Over the last 10 to 15 years millions of people with refractive errors such as myopia (nearsightedness), hyperopia (farsightedness), or astigmatism (a cornea with unequal curves), have improved their vision through refractive surgery. Despite the economy, Clark Eye Center has invested in the latest laser technology, with the Technolas Perfect Vision excimer LASIK laser and the Technolas Zyoptix Diagnostic Workstation. We want to improve patient experience and outcomes at the Clark Eye Center.

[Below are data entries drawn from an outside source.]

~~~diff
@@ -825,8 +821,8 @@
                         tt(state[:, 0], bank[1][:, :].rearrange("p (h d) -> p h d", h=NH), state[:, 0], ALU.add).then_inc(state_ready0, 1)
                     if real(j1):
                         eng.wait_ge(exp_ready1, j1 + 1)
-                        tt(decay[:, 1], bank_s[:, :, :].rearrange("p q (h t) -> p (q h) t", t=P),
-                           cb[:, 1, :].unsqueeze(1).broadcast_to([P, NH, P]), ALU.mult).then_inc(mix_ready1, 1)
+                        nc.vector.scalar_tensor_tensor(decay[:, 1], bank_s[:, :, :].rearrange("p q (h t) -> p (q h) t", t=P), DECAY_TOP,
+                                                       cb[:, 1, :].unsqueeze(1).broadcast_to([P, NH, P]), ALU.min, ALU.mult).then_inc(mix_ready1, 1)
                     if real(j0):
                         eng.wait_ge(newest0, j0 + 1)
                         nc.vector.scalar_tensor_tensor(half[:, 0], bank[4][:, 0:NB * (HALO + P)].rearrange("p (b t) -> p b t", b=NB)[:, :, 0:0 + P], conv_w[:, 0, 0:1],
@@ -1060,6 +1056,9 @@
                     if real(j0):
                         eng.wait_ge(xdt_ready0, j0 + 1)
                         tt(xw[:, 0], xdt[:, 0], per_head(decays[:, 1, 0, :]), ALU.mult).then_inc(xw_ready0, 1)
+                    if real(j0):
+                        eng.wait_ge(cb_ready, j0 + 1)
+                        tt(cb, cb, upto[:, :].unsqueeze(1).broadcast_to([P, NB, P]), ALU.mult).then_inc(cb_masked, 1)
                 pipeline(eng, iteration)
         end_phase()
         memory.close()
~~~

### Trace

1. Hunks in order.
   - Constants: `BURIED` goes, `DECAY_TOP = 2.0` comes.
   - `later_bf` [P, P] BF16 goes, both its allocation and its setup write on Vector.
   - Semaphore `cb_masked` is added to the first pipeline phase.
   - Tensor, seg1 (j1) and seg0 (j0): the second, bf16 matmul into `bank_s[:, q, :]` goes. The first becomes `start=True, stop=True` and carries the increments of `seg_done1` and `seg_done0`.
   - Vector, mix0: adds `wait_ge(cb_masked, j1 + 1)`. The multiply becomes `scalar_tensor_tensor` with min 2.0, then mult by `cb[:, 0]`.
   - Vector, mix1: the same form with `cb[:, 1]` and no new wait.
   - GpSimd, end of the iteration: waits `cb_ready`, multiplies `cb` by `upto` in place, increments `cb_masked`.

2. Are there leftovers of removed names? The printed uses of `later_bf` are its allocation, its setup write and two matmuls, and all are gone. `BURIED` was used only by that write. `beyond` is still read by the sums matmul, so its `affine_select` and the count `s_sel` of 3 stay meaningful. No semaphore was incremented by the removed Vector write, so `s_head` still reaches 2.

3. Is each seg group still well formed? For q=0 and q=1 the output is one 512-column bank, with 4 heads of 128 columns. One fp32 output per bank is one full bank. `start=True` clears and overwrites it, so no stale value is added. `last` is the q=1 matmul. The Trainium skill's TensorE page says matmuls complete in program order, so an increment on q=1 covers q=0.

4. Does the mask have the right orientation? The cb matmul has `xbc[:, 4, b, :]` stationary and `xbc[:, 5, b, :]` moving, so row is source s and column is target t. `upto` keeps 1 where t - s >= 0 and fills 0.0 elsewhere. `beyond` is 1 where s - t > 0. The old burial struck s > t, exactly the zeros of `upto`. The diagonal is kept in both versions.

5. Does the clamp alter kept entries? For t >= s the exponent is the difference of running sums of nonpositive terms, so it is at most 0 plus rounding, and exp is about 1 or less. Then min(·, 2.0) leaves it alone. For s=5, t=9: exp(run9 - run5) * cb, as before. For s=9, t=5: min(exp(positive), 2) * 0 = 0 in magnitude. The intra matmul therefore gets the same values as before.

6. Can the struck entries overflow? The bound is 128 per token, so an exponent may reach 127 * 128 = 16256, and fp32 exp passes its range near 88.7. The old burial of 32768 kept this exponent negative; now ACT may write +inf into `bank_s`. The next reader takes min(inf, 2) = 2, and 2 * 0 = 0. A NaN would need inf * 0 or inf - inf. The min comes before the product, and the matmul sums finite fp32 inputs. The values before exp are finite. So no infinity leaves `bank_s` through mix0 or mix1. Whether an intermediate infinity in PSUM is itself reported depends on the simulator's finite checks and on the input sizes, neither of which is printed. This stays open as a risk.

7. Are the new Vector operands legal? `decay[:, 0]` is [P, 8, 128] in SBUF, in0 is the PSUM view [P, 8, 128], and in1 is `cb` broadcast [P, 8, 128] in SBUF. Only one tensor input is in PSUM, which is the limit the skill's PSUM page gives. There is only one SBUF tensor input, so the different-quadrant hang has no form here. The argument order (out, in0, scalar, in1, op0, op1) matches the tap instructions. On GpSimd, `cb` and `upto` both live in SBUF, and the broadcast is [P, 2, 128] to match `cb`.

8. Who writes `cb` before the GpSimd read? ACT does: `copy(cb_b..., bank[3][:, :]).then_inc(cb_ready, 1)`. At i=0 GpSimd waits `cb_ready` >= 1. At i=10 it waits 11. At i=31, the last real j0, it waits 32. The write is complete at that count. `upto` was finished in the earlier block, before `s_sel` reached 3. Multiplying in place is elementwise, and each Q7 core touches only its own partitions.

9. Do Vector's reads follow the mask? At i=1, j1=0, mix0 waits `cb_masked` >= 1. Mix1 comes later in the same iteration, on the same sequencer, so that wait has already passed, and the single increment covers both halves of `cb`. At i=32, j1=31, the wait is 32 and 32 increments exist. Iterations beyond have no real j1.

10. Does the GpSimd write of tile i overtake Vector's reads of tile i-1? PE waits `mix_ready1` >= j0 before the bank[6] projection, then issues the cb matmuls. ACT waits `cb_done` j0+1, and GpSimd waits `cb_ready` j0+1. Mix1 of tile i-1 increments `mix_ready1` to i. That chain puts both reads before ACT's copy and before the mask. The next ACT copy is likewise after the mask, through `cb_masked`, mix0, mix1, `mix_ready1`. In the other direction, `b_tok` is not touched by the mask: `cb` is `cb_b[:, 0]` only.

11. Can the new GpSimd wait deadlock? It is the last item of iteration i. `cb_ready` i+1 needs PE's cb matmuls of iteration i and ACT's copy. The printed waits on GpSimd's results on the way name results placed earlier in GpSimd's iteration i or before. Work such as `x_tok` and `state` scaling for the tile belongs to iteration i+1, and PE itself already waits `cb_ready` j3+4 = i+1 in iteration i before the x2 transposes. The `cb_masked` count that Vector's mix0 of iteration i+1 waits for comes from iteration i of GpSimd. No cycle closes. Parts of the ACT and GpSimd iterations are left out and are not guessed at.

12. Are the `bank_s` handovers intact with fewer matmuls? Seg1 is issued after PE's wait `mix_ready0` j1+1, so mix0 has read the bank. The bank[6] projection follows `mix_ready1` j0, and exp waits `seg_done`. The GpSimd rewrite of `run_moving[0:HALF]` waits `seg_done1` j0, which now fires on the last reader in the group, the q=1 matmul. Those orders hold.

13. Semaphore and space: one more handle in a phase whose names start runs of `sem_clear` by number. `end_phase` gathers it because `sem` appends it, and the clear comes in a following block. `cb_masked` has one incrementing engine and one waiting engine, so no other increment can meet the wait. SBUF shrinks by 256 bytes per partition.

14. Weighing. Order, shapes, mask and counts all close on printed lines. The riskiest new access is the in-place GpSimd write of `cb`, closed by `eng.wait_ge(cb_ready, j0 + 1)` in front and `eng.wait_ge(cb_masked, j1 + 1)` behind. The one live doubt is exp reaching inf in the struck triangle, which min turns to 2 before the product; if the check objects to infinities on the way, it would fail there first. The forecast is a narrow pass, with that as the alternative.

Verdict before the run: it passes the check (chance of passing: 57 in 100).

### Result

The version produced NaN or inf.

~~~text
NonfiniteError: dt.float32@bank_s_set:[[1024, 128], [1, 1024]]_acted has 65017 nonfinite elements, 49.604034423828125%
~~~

Laser assisted in situ keratomileusis, or LASIK, is a refractive procedure that uses a laser to permanently reshape the cornea. The reshaped cornea helps focus light directly onto the retina to produce clearer vision. The new Technolas 217z laser effectively corrects refractive errors with its small laser beam profile. The laser uses a new iris recognition tracking system known as Advanced Control Eyetracking or ACE, which is only available on the Technolas Perfect Vision workstation. Active iris recognition tracking allows the laser system to positively identify the exact orientation of the eye throughout the entire procedure. Since subtle eye movements are common during LASIK treatment this unique technology ensures the intended treatment precisely matches the eyes prescription. This is especially important for patients who have astigmatism in addition to nearsightedness and farsightedness. Many patients with astigmatism believe that they are not suitable candidates for LASIK; with the advent of ACE this is no longer true.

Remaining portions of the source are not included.